• ElGosso [he/him]
    ·
    2 years ago

    I hate to struggle but I do think you probably should ask if someone has dietary restrictions before you make food for them. I don't think it makes you a bad person or anything if you do it though, just kind of a dumbass.

    • Budwig_v_1337hoven [he/him]
      ·
      2 years ago

      in principle, in general? Yea, sure, of course it is sensible to ask. But to call it ableism seems wholly disingenuous to me.

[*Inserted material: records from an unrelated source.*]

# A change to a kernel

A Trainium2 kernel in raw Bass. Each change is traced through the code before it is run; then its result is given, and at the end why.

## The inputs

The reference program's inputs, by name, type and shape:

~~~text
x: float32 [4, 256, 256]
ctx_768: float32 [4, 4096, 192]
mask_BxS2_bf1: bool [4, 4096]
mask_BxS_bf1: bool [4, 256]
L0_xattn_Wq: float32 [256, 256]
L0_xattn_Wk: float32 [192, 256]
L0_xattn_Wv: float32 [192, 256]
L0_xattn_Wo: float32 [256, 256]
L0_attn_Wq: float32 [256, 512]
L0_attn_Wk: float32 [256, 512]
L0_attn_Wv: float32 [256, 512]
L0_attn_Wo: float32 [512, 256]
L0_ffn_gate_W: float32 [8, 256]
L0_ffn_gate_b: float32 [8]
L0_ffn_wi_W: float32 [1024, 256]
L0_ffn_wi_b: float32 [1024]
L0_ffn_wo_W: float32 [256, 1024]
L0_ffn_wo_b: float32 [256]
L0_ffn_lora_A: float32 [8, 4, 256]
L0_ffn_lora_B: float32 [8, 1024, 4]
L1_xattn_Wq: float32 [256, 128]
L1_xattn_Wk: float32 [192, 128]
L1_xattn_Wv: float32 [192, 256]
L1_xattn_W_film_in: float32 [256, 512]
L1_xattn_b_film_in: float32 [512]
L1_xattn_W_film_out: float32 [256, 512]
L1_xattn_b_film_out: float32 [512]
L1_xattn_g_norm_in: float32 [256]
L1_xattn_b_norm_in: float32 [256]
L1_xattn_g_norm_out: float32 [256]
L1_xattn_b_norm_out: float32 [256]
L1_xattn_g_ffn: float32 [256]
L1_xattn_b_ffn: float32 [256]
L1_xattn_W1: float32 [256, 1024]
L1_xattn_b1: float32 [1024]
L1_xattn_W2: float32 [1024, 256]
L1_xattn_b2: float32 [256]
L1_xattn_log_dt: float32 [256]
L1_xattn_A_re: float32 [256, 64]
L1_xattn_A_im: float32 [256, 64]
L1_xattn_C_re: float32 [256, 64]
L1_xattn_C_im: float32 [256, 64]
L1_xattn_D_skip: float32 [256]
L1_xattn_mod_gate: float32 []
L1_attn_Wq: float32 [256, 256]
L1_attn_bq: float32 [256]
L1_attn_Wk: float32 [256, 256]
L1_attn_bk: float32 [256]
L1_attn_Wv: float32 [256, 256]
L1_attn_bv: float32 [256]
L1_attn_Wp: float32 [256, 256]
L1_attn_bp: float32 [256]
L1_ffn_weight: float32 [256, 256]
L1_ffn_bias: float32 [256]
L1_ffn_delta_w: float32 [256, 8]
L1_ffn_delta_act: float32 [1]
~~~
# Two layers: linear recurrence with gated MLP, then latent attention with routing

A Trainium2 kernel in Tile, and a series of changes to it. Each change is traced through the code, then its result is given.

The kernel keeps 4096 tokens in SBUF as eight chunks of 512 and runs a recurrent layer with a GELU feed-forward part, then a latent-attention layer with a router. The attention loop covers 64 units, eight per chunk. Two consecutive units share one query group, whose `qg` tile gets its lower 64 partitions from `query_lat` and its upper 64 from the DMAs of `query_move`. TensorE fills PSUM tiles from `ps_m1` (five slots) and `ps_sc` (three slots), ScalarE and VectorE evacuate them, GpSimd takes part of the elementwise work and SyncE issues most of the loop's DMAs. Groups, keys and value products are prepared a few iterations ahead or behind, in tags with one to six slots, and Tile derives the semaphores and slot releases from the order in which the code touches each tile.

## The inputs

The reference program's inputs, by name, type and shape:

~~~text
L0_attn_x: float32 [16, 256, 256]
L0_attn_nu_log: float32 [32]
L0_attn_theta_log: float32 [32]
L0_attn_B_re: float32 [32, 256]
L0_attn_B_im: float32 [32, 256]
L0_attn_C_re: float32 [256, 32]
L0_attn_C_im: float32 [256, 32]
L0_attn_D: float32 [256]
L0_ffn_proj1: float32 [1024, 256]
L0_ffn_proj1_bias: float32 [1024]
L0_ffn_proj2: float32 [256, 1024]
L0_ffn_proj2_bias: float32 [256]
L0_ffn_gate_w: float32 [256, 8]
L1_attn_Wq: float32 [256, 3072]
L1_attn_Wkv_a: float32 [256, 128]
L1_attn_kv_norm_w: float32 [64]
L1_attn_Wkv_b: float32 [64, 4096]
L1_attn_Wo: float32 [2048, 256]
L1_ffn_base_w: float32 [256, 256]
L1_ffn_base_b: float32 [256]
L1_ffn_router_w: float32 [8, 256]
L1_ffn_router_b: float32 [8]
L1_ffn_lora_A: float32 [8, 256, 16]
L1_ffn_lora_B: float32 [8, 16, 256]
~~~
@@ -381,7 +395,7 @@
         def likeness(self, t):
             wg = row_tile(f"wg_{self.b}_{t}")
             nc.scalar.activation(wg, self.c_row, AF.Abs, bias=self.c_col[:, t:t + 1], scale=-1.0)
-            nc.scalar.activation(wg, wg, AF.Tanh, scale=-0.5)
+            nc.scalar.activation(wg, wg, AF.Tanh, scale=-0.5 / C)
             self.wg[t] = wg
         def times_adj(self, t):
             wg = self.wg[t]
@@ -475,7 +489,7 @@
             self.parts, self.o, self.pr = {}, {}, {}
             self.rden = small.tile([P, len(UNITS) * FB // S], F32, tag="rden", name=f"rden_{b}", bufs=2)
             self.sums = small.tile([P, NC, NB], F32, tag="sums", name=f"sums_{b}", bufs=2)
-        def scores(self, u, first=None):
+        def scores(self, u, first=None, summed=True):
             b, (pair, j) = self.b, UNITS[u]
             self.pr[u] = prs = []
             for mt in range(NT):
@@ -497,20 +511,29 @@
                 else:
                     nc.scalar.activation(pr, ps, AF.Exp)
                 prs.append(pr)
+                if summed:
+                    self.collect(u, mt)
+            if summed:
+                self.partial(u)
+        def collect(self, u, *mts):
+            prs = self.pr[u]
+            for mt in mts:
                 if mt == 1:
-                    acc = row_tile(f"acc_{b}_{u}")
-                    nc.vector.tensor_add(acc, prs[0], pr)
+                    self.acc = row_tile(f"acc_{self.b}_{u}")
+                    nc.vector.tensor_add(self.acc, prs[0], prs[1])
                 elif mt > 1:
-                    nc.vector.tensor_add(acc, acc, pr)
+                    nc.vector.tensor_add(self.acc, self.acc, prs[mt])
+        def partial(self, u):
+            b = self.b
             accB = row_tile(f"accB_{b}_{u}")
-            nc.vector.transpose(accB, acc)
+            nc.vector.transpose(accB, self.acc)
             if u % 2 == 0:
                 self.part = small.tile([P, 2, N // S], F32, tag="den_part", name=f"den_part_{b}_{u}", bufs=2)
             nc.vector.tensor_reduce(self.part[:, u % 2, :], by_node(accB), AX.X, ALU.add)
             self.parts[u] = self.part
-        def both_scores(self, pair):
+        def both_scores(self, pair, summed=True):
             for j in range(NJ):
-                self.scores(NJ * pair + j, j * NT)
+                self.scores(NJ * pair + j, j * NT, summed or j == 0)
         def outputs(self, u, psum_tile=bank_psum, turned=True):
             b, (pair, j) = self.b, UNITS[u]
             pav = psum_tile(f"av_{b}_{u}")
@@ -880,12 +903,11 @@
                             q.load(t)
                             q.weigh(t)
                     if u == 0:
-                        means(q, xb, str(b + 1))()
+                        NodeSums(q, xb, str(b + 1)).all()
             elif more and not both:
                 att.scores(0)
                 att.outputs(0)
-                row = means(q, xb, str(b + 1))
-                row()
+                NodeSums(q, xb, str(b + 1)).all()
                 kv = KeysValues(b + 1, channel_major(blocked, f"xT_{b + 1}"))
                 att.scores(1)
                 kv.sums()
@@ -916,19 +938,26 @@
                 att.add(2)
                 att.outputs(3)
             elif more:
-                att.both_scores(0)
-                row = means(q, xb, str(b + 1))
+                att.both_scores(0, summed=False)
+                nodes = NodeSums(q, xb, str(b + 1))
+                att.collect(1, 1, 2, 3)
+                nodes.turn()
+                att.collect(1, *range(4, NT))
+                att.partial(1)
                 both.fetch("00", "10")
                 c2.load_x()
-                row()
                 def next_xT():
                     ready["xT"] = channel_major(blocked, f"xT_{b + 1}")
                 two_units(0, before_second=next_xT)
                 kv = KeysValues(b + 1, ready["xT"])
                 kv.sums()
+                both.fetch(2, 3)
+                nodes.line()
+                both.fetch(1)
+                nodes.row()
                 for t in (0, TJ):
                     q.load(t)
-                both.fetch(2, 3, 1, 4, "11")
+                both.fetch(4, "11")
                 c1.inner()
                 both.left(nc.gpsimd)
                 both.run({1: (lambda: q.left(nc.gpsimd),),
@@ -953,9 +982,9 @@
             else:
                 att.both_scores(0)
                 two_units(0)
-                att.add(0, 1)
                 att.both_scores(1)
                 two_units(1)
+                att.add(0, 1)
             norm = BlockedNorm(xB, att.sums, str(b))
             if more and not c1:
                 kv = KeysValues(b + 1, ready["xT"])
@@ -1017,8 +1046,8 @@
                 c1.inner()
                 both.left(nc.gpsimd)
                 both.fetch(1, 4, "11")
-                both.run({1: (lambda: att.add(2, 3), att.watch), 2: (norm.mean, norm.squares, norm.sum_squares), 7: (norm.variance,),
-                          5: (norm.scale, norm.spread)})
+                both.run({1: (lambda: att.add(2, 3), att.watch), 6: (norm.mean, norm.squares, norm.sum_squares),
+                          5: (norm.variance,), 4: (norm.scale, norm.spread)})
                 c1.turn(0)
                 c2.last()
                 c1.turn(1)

      Also, just because you asked, doesn't mean you can actually accommodate it, unless your kitchen is already stocked with that restriction in mind. Gluten, to take a common restriction, is hiding in all sorts of things, even spices as a separator and milk products as a stabilizer - you're not gonna cook gluten free for a day one time, unless you plan for it when shopping or you do it every time anyway. Or it's a very simple meal, I guess.

      • ElGosso [he/him]
        ·
        2 years ago

        Yeah I agree with that, but if you can't accommodate it you probably shouldn't make anything for them, and it's better to know ahead of time regardless.

        • Budwig_v_1337hoven [he/him]
          ·
          2 years ago

          Or you just make a chili like you always make your chili with the things you have and offer to share it with whoever can have it too - and if, unlikely as it may be, nobody can eat your chili, or wants your chili, you can still just eat it yourself.

          I don't get the drive to over-complicate the whole thing, in an effort to do what? Sure, there's a minimal risk involved that the neighbors won't want your chili for whatever reason, but that's just life and it's not like chili goes bad in an hour. You could even freeze leftovers

          • ElGosso [he/him]
            ·
            2 years ago

            IMO you bring food to your neighbors because you appreciate them, bringing something they can't eat defeats the purpose

            • Abraxiel
              ·
              edit-2
              2 years ago

              It's a social ritual thing. Introducing yourself by way of a gift, or meeting with an exchange of gifts, has been a tradition across human culture for millenia. Of course, if the gift is useful, it's best, but what is more fundamental is the gesture. It's saying, "Hey, welcome! I'm a friend and not a threat. To demonstrate that, I'm going to freely give you some of what I have."

              So if one's neighbor brings them something they can't eat, they just thank them and decline, or ritually accept it and then quietly dispose of it.